Em 11 dias, mulher perde 1 filha e 1 neto

Doença foi registrada como “pneumonia atípica”; médicos mandaram cremar corpo e jogar fora colchões e utensílios

CIDADE DO MÉXICO  – O agente de saúde pergunta a Amada Reyes quantas pessoas moram em sua casa de quatro quartos na periferia da Cidade do México. “Éramos 14. Agora somos 12”, responde a diarista, de 66 anos, com os olhos embaçados. Em 11 dias, Amada perdeu uma filha e um neto, com os sintomas da gripe suína. Outro filho, que sustenta a casa, está internado. Por ordens dos médicos, a família está confinada há uma semana em casa, sobrevivendo com a ajuda dos vizinhos, e deverá ficar mais duas.

Viviana, de 23 anos, a mais nova dos nove filhos de Amada, começou a ter febre de 40 graus, muita dor de cabeça, tosse, dor no peito e ânsia de vômito no dia 10, Sexta-feira da Paixão. Amada telefonou para uma médica para a qual trabalha. Ela receitou penicilina. Viviana continuou a piorar.

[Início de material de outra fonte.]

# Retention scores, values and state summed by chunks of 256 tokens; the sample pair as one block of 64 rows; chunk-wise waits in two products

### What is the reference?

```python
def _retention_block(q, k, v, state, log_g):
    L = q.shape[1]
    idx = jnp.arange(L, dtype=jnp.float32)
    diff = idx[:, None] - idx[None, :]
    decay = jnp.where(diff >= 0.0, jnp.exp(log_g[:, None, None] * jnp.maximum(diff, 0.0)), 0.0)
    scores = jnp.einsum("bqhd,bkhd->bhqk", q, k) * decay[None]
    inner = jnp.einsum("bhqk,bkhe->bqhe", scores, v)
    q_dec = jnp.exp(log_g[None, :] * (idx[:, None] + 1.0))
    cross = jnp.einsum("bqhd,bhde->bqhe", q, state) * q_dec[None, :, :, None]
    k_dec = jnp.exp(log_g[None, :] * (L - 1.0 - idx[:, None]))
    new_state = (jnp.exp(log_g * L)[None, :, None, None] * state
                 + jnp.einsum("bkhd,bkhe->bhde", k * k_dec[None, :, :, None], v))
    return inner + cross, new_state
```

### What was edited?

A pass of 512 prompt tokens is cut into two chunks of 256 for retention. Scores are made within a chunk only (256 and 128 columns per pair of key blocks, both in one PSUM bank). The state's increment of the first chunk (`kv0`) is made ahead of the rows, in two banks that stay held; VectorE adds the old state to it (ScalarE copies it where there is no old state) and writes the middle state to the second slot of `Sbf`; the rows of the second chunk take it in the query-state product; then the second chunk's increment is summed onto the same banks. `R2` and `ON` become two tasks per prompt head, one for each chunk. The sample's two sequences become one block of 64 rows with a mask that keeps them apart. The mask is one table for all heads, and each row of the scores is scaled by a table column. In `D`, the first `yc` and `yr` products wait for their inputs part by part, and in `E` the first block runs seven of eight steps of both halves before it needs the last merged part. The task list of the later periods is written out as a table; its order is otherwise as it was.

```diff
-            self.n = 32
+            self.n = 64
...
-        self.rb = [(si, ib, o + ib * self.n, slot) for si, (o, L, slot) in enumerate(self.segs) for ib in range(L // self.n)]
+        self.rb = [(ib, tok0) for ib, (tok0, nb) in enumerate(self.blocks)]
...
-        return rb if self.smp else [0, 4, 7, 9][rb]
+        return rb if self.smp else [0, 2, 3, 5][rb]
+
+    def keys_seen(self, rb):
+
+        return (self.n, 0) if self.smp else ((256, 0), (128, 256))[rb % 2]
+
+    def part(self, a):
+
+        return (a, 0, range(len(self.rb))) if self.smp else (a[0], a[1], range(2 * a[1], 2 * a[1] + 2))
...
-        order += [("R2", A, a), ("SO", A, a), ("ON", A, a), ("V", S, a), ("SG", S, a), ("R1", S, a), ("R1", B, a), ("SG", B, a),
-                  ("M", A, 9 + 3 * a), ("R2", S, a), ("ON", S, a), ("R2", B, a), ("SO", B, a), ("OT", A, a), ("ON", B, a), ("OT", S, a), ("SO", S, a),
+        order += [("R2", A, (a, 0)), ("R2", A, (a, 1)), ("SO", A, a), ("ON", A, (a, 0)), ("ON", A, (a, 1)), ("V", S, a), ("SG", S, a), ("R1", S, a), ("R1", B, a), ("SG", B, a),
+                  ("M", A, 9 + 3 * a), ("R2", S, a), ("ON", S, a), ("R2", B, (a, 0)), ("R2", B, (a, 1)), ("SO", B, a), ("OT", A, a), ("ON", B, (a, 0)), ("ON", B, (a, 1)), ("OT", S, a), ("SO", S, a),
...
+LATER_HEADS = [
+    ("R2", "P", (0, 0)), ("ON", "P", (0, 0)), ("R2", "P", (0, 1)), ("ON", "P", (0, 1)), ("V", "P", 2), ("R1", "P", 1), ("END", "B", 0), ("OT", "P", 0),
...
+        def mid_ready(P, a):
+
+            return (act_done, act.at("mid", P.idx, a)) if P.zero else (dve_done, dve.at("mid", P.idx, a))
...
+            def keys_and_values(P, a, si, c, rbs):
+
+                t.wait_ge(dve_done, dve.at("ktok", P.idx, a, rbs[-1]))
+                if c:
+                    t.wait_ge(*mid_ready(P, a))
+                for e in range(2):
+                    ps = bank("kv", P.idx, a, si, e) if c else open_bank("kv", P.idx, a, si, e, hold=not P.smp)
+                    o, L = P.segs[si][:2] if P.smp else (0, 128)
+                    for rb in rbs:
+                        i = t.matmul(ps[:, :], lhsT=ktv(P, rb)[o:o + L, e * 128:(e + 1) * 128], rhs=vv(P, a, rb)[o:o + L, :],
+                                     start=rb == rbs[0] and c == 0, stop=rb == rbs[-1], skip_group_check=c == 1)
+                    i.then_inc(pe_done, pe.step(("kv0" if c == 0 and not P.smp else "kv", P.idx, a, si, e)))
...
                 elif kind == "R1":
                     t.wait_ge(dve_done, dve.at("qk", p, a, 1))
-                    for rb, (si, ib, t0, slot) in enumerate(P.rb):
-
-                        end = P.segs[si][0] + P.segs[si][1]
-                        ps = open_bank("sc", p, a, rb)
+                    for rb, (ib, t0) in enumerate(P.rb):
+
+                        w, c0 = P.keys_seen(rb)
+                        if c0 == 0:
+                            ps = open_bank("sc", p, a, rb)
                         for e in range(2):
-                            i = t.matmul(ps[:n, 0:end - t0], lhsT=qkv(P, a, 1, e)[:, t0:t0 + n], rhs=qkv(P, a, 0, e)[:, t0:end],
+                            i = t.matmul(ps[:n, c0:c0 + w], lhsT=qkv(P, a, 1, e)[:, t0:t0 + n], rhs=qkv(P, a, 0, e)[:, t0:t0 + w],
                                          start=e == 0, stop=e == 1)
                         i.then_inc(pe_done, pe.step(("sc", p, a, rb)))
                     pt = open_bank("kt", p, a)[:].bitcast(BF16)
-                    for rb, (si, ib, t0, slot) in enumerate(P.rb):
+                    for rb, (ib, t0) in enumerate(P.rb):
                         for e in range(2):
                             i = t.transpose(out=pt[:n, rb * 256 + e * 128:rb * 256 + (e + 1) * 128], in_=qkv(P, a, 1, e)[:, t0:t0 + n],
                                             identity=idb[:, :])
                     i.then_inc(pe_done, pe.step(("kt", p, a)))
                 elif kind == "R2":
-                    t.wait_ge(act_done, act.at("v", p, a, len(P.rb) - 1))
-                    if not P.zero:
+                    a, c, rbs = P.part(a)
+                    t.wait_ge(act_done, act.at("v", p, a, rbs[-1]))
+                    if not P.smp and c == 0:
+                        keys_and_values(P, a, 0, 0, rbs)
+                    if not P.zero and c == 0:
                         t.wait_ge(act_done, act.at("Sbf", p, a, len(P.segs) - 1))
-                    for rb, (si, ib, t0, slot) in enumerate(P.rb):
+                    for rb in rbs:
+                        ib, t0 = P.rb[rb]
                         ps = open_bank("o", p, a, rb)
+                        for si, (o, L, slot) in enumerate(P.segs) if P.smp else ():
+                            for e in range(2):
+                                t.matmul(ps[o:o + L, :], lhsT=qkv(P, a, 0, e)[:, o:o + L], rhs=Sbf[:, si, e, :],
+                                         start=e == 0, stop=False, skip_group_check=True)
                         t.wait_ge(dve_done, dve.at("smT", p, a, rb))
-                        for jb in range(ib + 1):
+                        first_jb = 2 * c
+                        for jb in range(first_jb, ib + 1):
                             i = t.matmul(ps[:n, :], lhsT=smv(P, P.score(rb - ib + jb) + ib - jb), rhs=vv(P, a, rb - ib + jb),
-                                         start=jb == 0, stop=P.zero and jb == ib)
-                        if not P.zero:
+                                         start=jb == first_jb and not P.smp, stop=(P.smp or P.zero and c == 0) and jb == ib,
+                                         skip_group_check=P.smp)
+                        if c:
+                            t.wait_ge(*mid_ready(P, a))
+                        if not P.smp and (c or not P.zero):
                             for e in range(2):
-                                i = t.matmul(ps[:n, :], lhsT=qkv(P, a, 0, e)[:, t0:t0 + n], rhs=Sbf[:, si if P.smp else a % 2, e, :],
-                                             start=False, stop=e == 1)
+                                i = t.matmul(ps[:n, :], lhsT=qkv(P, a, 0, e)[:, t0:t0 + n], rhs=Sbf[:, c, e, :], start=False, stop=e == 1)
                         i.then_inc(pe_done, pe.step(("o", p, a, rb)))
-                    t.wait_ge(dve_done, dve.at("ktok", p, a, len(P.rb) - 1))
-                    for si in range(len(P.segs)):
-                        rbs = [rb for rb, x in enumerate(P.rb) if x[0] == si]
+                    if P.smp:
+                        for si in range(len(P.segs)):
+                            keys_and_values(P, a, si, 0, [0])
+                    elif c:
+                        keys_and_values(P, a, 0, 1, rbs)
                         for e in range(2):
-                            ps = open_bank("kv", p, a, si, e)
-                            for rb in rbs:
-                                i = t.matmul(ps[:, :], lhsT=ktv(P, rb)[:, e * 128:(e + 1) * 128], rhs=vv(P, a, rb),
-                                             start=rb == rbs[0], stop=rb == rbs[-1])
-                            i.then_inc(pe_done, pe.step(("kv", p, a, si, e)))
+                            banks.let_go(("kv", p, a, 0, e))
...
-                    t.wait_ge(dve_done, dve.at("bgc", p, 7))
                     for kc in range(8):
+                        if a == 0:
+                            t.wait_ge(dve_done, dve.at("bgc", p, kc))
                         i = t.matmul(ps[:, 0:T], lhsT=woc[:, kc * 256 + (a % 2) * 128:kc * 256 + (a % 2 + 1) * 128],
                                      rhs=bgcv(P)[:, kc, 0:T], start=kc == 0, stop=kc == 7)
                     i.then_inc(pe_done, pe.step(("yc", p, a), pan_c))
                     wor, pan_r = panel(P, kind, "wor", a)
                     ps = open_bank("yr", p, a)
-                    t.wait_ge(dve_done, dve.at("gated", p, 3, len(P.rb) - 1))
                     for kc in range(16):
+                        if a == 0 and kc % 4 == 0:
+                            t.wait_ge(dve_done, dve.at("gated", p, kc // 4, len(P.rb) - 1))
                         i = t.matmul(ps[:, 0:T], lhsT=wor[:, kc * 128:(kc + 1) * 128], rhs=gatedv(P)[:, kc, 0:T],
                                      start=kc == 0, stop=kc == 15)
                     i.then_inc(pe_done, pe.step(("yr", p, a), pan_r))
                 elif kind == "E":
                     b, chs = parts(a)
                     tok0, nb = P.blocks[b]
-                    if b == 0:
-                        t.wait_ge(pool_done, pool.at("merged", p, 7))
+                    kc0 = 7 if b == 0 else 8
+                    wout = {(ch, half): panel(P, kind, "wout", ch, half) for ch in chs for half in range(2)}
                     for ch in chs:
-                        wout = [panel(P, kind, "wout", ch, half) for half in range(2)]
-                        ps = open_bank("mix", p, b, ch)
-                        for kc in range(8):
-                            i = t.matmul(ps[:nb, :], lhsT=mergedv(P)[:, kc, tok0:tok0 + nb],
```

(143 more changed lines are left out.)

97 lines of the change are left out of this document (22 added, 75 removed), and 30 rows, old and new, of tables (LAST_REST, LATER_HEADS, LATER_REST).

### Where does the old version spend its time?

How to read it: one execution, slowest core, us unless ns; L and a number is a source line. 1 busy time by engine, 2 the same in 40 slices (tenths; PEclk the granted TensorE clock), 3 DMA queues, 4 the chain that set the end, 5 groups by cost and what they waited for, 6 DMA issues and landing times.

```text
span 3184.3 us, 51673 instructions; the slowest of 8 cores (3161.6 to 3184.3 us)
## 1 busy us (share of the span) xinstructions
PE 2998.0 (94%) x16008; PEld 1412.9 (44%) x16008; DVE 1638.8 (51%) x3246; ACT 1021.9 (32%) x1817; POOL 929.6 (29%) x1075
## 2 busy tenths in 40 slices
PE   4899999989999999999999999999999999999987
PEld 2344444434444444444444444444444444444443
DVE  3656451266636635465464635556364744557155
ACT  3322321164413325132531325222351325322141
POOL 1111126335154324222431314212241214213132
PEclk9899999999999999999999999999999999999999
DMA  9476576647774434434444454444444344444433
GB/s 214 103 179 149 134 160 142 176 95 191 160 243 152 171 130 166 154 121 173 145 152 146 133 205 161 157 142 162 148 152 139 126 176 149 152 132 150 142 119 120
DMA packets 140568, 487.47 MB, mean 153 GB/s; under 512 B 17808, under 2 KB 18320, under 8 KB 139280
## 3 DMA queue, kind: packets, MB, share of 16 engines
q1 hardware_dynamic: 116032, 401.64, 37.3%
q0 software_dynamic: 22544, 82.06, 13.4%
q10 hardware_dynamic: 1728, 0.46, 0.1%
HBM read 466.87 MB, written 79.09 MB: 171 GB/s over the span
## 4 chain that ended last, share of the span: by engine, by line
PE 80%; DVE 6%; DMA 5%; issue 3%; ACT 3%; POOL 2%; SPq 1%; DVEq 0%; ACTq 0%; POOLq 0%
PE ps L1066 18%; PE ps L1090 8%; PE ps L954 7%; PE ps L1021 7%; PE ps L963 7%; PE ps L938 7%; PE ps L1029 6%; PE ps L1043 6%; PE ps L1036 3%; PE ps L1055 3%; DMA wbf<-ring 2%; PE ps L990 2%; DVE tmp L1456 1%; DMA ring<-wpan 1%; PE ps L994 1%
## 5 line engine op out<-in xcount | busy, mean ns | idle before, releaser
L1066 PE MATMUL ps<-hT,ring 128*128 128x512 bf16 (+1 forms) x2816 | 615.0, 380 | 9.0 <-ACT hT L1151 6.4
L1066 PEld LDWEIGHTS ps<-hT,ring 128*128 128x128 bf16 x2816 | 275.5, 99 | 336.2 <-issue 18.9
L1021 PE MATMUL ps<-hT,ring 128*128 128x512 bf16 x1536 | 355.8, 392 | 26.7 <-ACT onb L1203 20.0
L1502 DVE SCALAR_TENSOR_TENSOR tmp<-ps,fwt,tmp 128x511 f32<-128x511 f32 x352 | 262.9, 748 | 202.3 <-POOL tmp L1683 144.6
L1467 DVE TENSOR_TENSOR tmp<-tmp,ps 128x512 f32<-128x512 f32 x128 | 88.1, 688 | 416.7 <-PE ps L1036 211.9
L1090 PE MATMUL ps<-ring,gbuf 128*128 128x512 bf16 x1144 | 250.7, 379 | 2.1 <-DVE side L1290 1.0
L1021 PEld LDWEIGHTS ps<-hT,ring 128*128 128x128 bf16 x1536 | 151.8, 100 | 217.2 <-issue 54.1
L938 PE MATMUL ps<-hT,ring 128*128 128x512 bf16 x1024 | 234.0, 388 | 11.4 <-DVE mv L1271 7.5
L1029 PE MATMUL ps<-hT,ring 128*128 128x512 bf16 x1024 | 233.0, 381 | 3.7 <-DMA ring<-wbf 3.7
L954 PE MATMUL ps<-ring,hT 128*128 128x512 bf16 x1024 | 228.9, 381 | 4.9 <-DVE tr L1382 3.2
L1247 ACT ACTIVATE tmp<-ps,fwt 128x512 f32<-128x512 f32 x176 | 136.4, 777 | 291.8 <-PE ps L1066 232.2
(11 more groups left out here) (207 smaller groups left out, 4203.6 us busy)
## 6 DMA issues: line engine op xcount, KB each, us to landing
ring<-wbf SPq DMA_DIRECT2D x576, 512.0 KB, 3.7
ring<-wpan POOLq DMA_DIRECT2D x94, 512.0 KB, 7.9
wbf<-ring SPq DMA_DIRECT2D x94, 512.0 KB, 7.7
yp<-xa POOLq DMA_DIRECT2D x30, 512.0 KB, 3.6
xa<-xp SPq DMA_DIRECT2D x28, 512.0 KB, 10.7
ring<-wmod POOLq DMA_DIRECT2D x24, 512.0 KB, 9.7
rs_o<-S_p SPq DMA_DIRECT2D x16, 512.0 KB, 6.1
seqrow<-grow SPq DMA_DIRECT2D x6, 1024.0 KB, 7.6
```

Às 6 horas do Domingo de Páscoa, foi levada para o Hospital Geral Enrique Cabrera, no distrito popular de Álvaro Obregón, onde mora a família. Deram-lhe naproxeno (antiinflamatório) e paracetamol, e receitaram isodine (antisséptico) e um xarope para a tosse, que a família comprou, e a mandaram de volta para casa. Viviana continuou piorando. Às 13h30, foi levada de volta ao hospital e finalmente internada e entubada. Às 18h30, morreu. No seu atestado de óbito, anotaram: “pneumonia atípica”.

Dois dias depois, Pedro Gilberto, de 26 anos, neto de Amada, que a criou, começou a ter os mesmos sintomas que Viviana. Mas só no dia 23, horas antes de o governo anunciar a epidemia da gripe suína, quando começou a excretar catarro com sangue e seus lábios e unhas ficaram roxos, foi levado ao Hospital de Balbuena, que o internou de imediato. Pedro já não podia andar.

Seu primeiro diagnóstico foi pneumonia. Depois, mudou para enfisema pulmonar e problemas cardíacos. Pedro foi medicado com o antibiótico tamiflu. Mas também não resistiu, e morreu no dia 26. Com a epidemia já conhecida, a família foi orientada a cremar o corpo, e a jogar fora colchões, lençóis, roupas e objetos pessoais com os quais Viviana e Pedro tiveram contato. Até hoje, continuam amontoados no quintal da casa.

Mariano, de 41 anos, foi levado no mesmo dia que Pedro para a Clínica 8 do Instituto Mexicano do Seguro Social. “Os pulmões dele estão muito mal”, conta sua mulher, Rosario, que o visita todos os dias. “Ele está com máscara de oxigênio.” Segundo Rosario, seu marido está sendo bem atendido, sobretudo depois que a tragédia da família foi noticiada por uma emissora de rádio.

Mecânico, ele sustenta a casa com o seu salário mínimo de 1.200 pesos (R$ 200). Seu irmão Eduardo, de 30 anos, também mecânico, está desempregado. Amada ganha 150 pesos (R$ 25) por dia como diarista, mas, assim como os outros na casa, não pode sair para trabalhar. Os vizinhos têm mandado cloro, sabão, feijão, arroz, ovo e açúcar. “A única coisa que peço é que cuidem bem do meu Mariano e que ele volte logo para casa”, diz Amada, perto da coroa de flores e da cruz usadas no velório de Pedro.

A história da família de Amada, de idas e vindas a hospitais públicos e mortes mal explicadas com os sintomas da gripe suína, repetiu-se em muitos lugares no México. Essas histórias sugerem pelo menos duas coisas: a precariedade do sistema público de saúde contribuiu para o número de mortes no México, considerado o epicentro mundial da epidemia; e a possibilidade de uma brutal subnotificação contida nas 19 mortes confirmadas pela nova doença.

Na manhã de ontem, uma equipe com um médico, um dentista, uma enfermeira e um agente de saúde, do programa federal Caravanas da Saúde, foi à casa de Amada, para examinar e colher amostras de mucosa de todos os membros da família. Vários deles têm tido tosse, dores no corpo e febre. Depois da visita, a equipe foi dar orientações aos vizinhos.

Há 110 equipes como essa no México. Até sábado, haviam atendido 17.300 pessoas, das quais 7 foram diagnosticadas com a gripe suína, segundo o ministro da Saúde, José Ángel Córdova.